Personal information
- Born: 26 June 1985 (age 41)
- Years active: 1997-2010

Sport
- Sport: Rowing
- Club: Tamar Rowing Club

Medal record
Women's rowing
Representing Australia
World Rowing Championships
| Gold medal – first place | 2008 Linz | LW4x |

= Ingrid Fenger =

Australian rower

Ingrid Fenger (born 26 June 1985) is an Australian former representative lightweight rower. She was twice a national champion and a 2008 world champion.

==Club and state rowing==
Born in Tasmania, Fenger's senior rowing was done from the Tamar Rowing Club in Launceston.

From 2008 to 2010 Fenger rowed in Tasmanian state representative crews contesting the Victoria Cup in the women's lightweight quad scull at the Interstate Regatta within the Australian Rowing Championships. She won that title in 2009 and 2010, stroking the crew in 2009. In Tamar Rowing Club colours she contested national titles at the Australian Rowing Championships. She raced in the lightweight double scull and in the lightweight quad scull in 2008.

==International representative rowing==
Fenger first represented Australia at the 2007 World Rowing U23 Championships in Glasgow. In a double scull with Carly Cottam she placed tenth.
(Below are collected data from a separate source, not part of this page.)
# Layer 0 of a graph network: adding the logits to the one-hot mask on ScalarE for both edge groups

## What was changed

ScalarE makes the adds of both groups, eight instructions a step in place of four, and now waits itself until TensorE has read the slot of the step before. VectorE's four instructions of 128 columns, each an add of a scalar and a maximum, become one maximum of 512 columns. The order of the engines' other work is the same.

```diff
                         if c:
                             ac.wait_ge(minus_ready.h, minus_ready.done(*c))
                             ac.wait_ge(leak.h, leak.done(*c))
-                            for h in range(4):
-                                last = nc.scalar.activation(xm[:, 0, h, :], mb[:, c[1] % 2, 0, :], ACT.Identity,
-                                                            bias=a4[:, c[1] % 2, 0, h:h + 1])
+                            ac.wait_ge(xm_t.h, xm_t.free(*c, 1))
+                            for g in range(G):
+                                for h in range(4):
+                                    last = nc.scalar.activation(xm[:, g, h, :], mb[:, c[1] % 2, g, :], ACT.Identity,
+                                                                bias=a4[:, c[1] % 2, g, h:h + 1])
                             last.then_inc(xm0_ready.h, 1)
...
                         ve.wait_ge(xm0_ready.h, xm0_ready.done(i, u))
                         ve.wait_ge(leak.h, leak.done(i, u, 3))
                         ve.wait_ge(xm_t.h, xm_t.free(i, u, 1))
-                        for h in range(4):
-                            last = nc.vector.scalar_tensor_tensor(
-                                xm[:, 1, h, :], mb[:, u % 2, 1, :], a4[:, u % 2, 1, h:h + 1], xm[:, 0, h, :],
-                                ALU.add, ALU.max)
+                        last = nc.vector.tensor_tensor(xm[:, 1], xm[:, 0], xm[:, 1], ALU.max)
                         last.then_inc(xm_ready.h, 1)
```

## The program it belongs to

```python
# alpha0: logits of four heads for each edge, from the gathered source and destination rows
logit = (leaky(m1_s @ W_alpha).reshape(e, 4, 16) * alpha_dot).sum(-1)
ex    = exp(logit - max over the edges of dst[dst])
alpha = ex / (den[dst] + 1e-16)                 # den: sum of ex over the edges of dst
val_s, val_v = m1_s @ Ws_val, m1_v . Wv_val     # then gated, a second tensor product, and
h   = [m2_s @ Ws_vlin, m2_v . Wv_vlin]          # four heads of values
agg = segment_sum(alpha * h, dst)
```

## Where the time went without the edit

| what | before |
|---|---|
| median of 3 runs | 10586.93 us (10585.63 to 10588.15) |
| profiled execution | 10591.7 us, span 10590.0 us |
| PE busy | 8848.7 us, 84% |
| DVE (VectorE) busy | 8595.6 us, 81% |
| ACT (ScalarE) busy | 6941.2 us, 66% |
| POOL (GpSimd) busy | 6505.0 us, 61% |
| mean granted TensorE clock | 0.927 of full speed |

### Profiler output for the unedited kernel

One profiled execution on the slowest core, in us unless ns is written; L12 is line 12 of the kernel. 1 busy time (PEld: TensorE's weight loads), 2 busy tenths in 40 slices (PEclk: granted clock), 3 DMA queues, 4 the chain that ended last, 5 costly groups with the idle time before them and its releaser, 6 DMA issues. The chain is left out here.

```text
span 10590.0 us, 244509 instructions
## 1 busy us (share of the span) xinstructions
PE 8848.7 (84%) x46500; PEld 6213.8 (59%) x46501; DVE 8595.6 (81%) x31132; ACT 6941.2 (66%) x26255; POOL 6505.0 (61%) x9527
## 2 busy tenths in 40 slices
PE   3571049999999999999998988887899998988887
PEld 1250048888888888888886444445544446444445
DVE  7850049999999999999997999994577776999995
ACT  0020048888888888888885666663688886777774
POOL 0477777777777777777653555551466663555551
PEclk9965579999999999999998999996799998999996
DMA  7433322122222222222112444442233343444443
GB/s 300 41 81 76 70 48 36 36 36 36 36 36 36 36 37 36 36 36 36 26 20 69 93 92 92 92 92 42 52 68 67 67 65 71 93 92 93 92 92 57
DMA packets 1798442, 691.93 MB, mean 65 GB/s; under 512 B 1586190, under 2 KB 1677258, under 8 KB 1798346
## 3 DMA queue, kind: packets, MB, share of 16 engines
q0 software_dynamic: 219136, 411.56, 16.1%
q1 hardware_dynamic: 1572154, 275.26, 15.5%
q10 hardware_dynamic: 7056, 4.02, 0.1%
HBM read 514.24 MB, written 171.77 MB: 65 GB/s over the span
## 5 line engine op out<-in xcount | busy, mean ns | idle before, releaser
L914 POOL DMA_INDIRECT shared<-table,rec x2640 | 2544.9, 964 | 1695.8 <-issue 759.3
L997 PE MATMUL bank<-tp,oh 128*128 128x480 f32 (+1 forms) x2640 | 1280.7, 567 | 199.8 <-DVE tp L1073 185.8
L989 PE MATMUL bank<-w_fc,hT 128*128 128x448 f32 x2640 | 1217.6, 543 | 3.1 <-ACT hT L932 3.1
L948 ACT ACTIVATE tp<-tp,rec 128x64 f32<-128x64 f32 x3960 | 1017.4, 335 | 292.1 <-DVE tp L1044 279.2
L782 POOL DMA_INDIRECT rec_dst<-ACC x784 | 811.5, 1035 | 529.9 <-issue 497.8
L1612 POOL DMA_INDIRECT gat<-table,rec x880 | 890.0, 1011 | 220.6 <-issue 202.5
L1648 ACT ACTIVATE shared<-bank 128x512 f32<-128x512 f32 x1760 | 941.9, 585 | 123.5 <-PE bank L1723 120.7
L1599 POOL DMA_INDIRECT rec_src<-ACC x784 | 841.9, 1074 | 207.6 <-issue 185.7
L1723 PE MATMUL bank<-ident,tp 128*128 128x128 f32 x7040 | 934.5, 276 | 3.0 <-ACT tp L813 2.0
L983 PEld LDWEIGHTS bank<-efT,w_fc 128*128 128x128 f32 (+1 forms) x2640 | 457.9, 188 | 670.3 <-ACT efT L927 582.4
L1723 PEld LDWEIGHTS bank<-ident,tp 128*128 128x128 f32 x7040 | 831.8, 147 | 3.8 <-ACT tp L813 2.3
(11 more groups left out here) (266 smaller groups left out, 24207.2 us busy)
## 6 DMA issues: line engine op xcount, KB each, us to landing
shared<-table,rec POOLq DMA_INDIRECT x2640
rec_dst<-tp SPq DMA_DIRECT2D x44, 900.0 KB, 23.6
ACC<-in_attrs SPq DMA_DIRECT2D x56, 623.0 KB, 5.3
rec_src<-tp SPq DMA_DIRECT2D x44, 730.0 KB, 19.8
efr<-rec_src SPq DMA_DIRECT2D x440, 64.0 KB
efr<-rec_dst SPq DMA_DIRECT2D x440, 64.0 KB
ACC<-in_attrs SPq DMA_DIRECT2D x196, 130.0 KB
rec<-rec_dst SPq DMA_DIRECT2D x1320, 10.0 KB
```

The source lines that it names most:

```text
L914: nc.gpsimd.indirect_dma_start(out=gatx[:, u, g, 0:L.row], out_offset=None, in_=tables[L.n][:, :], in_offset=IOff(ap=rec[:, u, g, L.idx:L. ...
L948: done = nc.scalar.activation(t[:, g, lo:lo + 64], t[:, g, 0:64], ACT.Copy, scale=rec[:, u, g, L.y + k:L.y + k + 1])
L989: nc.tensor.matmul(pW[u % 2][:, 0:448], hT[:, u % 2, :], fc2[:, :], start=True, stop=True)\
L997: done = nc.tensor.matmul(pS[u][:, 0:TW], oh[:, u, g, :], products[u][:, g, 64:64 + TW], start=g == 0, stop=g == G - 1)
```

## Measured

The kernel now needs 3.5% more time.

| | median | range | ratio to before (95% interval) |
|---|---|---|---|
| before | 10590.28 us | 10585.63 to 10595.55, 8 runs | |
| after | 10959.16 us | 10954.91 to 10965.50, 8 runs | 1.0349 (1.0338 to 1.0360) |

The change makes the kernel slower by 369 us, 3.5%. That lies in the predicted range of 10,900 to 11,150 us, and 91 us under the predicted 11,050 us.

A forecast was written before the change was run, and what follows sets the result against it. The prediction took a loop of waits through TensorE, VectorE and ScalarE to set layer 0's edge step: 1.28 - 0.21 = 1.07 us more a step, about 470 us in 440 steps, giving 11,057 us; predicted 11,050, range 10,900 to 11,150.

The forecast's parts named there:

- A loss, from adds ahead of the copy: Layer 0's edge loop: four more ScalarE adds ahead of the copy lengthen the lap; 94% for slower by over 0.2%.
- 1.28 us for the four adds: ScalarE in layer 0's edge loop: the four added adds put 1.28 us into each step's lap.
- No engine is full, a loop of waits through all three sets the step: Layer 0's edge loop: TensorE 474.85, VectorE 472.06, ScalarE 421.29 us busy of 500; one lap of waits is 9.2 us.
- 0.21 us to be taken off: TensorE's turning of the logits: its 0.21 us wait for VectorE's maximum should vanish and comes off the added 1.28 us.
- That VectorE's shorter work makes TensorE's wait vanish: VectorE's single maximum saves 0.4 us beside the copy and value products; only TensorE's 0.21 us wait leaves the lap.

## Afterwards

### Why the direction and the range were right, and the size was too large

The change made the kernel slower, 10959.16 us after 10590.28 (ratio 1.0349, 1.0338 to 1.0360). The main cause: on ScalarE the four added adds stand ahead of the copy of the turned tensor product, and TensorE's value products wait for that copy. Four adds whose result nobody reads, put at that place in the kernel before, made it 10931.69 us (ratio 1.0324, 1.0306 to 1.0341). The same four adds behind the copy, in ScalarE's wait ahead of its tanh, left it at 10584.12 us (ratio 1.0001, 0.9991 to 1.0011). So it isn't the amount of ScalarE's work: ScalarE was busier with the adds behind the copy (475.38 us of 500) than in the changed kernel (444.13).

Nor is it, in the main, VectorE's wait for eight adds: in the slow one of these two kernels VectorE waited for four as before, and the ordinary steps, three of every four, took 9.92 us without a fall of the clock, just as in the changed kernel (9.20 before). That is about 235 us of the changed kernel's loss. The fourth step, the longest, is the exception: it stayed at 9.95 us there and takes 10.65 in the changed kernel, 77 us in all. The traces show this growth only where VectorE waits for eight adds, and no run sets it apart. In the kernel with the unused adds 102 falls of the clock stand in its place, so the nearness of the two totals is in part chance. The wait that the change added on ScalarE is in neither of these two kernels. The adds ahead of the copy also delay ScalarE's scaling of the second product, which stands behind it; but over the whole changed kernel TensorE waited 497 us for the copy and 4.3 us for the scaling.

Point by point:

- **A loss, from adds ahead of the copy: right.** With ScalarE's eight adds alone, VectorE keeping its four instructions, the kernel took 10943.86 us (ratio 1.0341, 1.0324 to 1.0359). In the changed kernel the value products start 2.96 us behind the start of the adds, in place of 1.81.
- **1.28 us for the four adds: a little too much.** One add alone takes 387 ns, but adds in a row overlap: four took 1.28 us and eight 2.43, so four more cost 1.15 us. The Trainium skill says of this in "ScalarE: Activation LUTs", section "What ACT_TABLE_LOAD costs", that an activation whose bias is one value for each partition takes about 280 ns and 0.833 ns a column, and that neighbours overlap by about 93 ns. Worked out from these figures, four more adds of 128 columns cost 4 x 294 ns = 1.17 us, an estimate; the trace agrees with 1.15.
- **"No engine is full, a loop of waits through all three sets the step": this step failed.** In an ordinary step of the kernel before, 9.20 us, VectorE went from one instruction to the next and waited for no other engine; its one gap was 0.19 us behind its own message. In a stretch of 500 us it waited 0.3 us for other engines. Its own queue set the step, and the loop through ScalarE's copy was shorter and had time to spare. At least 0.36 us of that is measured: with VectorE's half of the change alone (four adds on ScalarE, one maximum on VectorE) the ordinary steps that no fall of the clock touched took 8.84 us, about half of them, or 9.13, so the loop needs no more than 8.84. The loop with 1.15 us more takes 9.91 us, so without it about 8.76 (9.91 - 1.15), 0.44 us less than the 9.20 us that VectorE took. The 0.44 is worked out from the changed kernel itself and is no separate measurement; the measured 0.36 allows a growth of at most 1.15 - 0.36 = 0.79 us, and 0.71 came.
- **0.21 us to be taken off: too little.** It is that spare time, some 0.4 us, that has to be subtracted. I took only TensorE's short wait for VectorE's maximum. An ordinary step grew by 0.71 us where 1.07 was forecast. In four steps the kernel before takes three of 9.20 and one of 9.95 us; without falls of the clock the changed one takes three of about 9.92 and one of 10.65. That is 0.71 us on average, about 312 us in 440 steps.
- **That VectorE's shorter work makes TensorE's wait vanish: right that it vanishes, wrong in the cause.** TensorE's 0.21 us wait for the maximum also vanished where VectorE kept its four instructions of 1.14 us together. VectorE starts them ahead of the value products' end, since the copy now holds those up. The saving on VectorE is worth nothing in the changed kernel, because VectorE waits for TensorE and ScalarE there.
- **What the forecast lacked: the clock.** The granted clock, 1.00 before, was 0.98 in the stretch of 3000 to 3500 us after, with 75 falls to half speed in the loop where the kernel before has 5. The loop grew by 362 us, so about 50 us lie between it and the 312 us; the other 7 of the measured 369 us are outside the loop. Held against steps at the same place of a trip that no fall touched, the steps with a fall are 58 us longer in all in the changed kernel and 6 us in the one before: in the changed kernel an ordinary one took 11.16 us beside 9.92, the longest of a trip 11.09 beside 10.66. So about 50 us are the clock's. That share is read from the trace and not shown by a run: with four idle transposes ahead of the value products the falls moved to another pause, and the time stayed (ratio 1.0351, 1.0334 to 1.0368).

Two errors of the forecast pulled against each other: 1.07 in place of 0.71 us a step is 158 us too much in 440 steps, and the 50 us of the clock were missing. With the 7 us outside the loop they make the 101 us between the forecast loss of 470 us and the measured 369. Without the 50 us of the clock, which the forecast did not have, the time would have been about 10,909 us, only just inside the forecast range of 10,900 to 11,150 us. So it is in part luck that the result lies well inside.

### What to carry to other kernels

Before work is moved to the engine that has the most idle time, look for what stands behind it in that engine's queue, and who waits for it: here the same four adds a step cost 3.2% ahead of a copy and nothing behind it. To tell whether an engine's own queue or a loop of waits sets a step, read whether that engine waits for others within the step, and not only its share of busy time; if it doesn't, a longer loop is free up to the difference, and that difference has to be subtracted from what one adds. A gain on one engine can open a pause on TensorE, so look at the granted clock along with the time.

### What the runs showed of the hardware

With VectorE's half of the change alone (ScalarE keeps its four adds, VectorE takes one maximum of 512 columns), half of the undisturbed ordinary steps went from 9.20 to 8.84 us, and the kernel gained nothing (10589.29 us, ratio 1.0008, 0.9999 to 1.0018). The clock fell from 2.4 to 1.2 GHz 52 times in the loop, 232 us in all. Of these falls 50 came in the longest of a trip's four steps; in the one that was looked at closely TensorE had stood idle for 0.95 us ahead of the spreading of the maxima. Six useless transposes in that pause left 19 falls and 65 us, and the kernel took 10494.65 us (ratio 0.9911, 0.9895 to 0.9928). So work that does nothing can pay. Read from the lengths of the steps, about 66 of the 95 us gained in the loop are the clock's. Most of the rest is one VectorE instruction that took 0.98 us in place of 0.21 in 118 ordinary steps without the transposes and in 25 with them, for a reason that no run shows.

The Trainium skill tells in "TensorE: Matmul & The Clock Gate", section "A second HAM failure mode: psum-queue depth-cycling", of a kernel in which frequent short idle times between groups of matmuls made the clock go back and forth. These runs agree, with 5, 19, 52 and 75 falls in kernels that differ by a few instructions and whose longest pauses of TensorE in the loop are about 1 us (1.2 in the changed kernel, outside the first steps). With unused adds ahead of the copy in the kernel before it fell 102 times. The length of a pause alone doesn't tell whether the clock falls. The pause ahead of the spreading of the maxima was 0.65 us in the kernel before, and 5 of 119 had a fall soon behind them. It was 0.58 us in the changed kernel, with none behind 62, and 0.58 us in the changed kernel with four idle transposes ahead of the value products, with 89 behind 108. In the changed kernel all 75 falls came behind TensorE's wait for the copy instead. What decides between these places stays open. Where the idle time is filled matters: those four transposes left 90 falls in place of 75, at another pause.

Fenger was elevated to the senior Australian women's lightweight quad who'd won a 2007 World Championship title. She replaced Tara Kelly in the boat and came into the bow seat to share in their thrilling 2008 World Championship victory in Austria. At the 500 m mark the Australians sat in fourth place behind Poland, the United States and Great Britain. They lifted their rate in the middle half and moved ahead of the American and British crews and turned their attention to chasing down the Poles who held a one and a half second lead at the halfway mark. In the final 500 m Australia surged past Poland and stormed to the line to take the gold medal in a time of 6:36.41, almost three seconds clear of Poland. It was Fenger's sole senior World Championship appearance and title.